The test is performed by undertaking a cheek swab on critically ill babies. It can reveal within less that half an hour whether or not the newborn is genetically predisposed to permanent hearing loss if subsequently treated with gentamicin.
The researchers estimate the test will save the hearing of 200 babies in England each year.
NICE has recommended using the test in clinical practice in maternity settings across the country following research from the University of Manchester and Manchester University NHS Foundation Trust (MFT).

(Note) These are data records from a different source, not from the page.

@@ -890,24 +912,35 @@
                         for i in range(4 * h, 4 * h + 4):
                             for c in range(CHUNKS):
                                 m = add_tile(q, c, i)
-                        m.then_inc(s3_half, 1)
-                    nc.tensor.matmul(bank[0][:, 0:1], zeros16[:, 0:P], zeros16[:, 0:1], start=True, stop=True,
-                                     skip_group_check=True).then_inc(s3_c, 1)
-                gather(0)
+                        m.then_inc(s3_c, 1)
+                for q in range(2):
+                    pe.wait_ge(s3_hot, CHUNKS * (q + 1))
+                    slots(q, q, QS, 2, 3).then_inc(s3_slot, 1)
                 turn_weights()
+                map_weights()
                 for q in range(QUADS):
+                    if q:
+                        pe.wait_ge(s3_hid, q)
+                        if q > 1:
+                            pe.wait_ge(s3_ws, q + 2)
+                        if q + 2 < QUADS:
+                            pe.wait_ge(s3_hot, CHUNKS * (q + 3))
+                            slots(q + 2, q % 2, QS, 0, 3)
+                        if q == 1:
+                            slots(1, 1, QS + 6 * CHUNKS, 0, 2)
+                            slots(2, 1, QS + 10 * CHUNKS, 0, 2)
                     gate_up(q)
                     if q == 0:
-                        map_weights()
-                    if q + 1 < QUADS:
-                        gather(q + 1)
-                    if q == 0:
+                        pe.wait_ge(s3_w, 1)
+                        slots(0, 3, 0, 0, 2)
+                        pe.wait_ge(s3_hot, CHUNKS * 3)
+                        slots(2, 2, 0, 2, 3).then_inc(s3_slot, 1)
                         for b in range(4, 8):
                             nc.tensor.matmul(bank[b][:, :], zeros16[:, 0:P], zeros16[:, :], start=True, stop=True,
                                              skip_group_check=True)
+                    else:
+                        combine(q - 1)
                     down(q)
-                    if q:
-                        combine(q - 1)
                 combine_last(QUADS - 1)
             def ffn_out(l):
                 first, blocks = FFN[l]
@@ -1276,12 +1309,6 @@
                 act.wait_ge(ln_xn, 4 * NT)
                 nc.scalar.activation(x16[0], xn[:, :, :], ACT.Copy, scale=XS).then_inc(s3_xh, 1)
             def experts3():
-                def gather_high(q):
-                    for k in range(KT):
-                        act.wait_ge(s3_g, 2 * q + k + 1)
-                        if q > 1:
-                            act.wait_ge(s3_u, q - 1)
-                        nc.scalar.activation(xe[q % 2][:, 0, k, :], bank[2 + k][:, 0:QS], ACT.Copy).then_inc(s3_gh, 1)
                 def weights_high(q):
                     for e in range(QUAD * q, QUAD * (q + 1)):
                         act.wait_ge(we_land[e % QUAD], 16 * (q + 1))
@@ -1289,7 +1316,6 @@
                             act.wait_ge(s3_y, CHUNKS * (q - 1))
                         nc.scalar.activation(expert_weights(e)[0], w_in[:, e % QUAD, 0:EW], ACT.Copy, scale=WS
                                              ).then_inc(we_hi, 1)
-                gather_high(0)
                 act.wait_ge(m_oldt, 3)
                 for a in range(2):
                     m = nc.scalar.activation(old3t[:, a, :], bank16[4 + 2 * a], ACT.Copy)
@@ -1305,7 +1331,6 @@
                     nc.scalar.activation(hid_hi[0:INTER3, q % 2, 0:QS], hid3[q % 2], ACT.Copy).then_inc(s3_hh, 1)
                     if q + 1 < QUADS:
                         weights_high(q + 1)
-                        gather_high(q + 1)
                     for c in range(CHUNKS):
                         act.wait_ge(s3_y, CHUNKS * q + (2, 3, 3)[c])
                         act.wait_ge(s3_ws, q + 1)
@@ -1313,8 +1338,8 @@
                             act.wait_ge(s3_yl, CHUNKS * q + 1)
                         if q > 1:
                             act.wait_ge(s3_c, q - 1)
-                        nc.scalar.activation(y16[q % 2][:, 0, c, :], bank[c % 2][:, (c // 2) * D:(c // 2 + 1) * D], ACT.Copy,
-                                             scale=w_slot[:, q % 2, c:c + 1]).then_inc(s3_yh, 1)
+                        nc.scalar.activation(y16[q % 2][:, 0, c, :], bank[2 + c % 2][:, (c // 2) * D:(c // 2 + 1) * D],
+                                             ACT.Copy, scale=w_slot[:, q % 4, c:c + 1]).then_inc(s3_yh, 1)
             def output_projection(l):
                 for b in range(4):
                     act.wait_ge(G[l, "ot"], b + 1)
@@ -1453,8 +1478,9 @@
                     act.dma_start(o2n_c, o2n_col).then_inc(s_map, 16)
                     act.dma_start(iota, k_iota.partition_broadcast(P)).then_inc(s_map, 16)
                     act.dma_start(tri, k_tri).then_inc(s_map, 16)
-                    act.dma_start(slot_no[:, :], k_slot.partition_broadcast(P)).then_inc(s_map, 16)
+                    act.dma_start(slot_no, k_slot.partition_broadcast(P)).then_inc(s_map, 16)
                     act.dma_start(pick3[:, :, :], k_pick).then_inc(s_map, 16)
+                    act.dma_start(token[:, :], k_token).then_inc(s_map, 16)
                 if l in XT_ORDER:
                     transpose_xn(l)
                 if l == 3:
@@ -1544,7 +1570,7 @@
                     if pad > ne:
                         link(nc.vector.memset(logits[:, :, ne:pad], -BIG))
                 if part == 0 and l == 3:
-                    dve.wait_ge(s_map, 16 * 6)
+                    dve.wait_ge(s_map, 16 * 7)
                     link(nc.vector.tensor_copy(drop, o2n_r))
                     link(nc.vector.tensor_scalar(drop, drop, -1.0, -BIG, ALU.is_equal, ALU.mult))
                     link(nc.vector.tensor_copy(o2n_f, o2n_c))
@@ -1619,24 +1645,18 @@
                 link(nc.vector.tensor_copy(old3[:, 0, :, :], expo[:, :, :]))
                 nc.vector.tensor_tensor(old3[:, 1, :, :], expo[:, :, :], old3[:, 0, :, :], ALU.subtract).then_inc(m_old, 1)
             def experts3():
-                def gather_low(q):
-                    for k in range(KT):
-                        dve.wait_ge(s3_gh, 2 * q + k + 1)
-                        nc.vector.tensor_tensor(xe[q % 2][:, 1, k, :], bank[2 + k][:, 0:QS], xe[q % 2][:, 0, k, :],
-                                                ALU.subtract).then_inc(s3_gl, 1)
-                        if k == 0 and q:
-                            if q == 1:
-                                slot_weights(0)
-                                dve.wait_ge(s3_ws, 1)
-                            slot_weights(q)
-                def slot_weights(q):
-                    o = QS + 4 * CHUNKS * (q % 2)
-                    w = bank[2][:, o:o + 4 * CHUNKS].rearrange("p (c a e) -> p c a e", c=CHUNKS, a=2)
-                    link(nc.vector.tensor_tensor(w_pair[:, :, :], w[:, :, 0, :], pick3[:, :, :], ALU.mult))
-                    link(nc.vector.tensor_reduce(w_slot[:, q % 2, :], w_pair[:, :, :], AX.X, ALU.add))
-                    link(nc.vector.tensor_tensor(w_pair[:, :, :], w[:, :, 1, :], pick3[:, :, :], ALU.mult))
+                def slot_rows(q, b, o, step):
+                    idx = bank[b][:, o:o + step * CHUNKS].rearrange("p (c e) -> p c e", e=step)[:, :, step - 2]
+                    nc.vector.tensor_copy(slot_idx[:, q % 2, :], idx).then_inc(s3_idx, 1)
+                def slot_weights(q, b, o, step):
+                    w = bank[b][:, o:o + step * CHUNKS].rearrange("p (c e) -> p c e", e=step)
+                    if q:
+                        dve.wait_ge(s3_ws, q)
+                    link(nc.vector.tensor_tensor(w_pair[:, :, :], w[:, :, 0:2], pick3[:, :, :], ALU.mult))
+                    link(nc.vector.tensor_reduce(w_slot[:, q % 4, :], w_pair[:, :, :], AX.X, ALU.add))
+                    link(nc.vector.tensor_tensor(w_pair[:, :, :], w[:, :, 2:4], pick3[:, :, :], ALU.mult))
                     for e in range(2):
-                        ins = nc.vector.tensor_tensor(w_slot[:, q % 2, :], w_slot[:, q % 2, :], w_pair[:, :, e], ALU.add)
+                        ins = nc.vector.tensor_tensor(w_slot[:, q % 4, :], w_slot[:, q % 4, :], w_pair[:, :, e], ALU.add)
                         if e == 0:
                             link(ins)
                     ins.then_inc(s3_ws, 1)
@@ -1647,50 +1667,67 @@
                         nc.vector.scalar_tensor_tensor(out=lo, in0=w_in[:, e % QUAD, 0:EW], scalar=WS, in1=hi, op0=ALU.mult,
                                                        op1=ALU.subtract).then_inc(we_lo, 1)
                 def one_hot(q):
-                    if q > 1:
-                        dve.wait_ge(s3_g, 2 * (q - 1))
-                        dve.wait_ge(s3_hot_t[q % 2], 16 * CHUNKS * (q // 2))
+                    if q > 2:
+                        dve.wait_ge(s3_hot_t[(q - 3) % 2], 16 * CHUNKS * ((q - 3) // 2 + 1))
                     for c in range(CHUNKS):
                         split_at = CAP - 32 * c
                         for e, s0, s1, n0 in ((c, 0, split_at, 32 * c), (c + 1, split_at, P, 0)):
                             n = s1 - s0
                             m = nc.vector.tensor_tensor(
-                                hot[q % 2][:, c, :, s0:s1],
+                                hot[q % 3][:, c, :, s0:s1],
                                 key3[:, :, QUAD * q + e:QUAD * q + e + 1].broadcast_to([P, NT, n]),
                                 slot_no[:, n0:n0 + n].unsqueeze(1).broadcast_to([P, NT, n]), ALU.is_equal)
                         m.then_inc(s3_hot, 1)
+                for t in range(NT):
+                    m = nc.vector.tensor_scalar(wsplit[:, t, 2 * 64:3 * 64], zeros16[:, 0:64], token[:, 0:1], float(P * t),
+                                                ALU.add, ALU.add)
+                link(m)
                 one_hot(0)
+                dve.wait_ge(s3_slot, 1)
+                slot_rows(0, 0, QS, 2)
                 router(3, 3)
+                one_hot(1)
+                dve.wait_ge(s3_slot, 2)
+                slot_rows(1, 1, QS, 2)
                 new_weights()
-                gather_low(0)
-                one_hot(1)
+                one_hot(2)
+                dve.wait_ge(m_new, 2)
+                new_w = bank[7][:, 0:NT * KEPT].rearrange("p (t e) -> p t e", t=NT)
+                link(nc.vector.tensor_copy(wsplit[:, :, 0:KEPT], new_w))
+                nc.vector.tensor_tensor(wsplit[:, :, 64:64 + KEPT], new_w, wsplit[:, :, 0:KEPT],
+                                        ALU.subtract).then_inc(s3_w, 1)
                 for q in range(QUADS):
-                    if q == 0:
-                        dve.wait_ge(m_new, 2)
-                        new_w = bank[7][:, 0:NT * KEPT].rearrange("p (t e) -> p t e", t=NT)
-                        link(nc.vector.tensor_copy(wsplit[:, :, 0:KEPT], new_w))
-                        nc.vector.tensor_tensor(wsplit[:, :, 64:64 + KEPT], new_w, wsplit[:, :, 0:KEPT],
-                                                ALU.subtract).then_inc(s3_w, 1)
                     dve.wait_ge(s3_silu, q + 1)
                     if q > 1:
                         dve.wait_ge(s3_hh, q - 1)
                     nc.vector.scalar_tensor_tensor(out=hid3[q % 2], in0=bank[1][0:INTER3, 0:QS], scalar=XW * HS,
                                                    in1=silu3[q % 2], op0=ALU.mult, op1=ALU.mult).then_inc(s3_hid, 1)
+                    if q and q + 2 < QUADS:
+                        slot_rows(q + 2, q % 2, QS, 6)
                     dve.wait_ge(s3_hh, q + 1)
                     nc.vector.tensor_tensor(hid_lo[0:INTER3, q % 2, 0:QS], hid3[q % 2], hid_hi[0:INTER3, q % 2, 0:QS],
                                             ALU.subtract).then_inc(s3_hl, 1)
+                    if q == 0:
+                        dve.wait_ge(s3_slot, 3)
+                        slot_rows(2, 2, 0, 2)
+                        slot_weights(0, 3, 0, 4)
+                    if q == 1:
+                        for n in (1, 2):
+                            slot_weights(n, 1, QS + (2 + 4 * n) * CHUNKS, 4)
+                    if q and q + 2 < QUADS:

Gentamicin is used to safely treat approximately 100,000 babies a year in emergency care. However, one in 500 babies who carry a gene change is susceptible to hearing loss if treated with the drug. Babies only undertake genetic testing if they are discovered to have lost their hearing after being given gentamicin. Treating hearing loss with a bilateral cochlear implant costs around £65,000 in the first year.
The genetic test will replace a current test which can take several days to obtain results, and means that babies in neonatal care can be given an alternate, safe antibiotic within the ‘golden hour’ for successful treatment.
The researchers piloted the device at MFT in 2020 for 11 months and tested 750 babies. They found that three of the babies had the genetic variant, and they prevented one baby from losing their hearing.
Professor Bill Newman, a consultant at MFT and professor at the University of Manchester, said: ‘Our experience of using this test has been very positive. It’s straightforward, non-invasive and will have a huge impact on our patients’ lives. The test will make a real difference, helping to ensure babies are not going to lose their hearing for a preventable reason.’
The researchers found that introducing the genetic test for newborns will not delay the time it takes to administer antibiotics. They observed no statistically significant difference between the time to antibiotic treatment when considering standard care and care using the new genetic test.
Professor Newman added: ‘We are delighted that NICE has conditionally recommended the test, which will be used in routine clinical practice in maternity settings across the country.’
Once in use, the NHS will collect further evidence to ensure the test can be put in place in various maternity settings. The independent NICE committee will also scrutinise this additional evidence as part of the full assessment.